Joe Russo, the director of Marvel Studios' global hit “Avengers: Endgame,” believes that movies generated by artificial intelligence will arrive in our theaters in just two years. This technological revolution could well disrupt the film and video industry.
An AI that reinvents movies and TV series
Joe Russo made this prediction at a conference at the Sands International Film Festival in St. Andrews, Scotland. He was joined by Donald Mustard, creative director at Epic Games, who even thinks that an AI-generated movie could arrive sooner than the two years Russo estimated.
The director, who sits on the boards of “a couple of AI companies,” told Collider's Steve Weintraub that AI could be used “to design and transform narrative.” He explains that the technology could result in “a constantly evolving story, whether it's in a game, a movie or a TV series.”
Custom avatars and photorealistic scenes
Russo gives the example of a user asking an AI to generate a romantic comedy featuring his own photorealistic avatar alongside Marilyn Monroe. “It creates a coherent story with dialogue that mimics your voice,” he said. “And suddenly you have a 90-minute romantic comedy starring you.”
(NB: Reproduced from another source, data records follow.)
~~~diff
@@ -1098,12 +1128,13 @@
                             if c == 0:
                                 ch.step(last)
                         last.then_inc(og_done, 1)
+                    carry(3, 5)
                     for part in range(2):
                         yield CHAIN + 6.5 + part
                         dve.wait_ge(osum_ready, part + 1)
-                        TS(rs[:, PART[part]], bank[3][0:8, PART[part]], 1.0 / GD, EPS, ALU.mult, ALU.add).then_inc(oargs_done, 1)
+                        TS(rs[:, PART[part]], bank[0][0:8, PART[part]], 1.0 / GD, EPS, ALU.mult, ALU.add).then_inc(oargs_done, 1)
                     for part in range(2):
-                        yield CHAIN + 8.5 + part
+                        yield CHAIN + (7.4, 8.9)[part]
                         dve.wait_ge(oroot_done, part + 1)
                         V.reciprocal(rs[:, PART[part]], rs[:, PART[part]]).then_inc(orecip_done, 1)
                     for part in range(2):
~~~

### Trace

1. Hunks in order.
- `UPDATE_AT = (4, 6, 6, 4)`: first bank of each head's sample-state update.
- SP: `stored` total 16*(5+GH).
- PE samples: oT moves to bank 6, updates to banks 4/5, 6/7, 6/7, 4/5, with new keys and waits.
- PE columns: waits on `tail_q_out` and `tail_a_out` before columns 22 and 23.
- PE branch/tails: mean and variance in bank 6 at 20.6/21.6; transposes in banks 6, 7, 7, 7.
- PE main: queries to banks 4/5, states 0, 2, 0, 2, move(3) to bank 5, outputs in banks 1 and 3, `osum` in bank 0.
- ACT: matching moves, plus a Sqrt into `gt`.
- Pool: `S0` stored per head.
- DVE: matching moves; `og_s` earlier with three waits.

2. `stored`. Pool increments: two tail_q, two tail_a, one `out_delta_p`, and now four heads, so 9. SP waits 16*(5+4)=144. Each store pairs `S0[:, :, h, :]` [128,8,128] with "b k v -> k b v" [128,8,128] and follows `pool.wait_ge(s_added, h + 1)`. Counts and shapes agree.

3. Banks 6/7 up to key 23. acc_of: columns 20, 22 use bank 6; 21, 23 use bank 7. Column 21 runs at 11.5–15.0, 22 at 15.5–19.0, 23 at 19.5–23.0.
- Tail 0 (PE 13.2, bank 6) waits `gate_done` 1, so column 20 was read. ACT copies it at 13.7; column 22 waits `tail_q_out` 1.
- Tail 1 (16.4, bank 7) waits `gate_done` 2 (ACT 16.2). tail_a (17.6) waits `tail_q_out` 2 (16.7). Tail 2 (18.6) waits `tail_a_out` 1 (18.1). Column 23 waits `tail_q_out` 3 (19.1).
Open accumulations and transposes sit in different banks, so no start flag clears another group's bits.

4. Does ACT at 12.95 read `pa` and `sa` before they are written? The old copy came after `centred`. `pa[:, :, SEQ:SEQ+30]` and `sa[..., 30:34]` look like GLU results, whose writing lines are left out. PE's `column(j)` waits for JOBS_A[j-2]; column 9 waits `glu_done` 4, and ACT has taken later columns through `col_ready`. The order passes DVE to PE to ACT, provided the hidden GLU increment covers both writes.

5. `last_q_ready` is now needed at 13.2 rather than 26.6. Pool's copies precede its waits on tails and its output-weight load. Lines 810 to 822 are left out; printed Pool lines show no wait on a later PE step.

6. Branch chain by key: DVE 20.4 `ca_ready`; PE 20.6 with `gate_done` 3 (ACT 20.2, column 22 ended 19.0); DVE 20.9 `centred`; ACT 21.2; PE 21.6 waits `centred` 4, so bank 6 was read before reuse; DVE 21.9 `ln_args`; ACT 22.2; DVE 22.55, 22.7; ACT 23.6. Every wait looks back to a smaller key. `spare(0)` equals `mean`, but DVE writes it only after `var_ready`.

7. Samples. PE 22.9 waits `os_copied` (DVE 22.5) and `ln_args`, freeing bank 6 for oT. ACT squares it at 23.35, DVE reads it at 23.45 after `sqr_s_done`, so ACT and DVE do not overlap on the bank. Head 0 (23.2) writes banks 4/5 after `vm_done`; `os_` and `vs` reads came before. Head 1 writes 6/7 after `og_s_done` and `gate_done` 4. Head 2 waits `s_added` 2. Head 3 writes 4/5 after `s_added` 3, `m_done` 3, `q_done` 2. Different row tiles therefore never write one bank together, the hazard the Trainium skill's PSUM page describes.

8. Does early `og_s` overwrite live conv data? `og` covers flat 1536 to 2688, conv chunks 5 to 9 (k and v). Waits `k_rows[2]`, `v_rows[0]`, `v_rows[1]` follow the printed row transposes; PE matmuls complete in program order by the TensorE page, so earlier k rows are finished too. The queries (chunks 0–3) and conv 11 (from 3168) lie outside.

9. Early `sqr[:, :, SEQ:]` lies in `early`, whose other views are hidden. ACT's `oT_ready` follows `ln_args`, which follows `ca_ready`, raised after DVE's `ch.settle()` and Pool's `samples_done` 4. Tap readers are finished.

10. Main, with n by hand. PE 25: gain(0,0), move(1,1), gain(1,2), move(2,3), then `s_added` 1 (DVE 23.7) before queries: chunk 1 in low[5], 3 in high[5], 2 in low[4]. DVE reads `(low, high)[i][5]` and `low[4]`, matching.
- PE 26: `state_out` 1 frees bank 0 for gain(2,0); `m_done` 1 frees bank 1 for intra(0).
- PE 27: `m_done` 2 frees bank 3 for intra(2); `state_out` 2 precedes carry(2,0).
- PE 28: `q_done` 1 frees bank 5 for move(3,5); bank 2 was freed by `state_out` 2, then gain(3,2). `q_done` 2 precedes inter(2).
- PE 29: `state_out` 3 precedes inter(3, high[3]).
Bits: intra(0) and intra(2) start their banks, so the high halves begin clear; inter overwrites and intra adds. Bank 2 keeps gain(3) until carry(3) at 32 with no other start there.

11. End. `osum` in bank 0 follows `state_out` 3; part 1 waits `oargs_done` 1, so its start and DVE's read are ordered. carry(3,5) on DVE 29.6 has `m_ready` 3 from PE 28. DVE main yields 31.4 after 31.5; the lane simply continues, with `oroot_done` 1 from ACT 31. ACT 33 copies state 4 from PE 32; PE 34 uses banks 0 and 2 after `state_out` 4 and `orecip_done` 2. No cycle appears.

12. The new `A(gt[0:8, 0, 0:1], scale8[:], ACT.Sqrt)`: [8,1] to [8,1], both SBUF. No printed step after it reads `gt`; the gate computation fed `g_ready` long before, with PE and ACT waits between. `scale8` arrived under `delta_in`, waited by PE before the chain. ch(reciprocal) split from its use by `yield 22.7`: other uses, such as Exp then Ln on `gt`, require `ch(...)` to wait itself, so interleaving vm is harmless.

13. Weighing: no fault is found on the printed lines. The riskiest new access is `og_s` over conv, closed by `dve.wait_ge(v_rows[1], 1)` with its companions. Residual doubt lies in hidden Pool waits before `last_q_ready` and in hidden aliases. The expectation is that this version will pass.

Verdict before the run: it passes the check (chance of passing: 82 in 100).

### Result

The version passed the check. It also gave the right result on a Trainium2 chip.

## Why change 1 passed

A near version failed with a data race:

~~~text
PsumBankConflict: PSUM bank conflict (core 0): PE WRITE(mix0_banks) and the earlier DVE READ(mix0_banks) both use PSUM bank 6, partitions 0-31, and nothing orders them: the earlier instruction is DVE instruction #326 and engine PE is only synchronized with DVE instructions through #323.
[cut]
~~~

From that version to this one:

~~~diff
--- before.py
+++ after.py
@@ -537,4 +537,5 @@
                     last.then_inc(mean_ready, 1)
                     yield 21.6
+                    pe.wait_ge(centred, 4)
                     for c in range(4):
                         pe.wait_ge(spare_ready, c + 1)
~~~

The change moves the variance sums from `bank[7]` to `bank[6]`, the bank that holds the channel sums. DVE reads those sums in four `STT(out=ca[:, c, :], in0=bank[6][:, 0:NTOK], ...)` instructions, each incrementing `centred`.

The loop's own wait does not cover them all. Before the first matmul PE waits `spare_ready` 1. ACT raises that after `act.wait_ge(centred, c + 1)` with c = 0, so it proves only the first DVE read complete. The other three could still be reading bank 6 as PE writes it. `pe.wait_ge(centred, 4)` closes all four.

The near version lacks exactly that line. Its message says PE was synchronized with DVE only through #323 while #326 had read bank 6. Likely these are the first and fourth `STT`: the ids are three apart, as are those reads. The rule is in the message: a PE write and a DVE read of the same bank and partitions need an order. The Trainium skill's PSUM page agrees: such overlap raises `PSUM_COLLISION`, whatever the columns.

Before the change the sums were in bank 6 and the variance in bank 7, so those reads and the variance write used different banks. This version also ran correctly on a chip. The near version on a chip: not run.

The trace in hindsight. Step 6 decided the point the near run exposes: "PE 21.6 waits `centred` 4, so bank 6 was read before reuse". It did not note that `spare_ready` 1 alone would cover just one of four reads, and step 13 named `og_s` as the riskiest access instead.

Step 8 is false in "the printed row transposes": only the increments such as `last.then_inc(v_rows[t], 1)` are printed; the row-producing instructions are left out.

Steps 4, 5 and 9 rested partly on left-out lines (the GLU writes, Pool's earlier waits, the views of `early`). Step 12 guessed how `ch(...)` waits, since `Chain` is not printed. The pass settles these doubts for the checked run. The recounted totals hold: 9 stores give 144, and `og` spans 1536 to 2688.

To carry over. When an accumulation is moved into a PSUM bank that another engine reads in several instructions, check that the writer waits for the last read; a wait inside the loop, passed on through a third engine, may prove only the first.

Mustard added that we're “not too far” from being able to generate photorealistic scenes in real time. “We joke about Endgame, but there will be that too,” he says. “You could go back and watch some of your favorite movies or new things and say, No, I want to see myself in the big battle in the background.”
The democratization of storytelling and the future of video games
The real value of AI, according to Russo, lies in “the democratization of storytelling.” He notes that “anyone in this room could tell a story or create a game on a large scale, with the help of a photorealistic engine or AI engine and tools.”
In the video game world, both creators foresee AI being used to populate a game's world or to “customize your experience” by generating custom levels and game modes instantly. Russo gives the example of Fortnite: “If you want it to be more of a horror game, you could have the AI accentuate the horror elements.”
Mustard cautions, however, “Ultimately, yes, it will get there, but I think it will require, for a while at least, rigorous curation.” Ultimately, he sees AI as “a new tool or form. Artists and craftspeople, he says, will find ways to create extraordinary new things with this technology. “It's really just that, an exciting and cool technology.”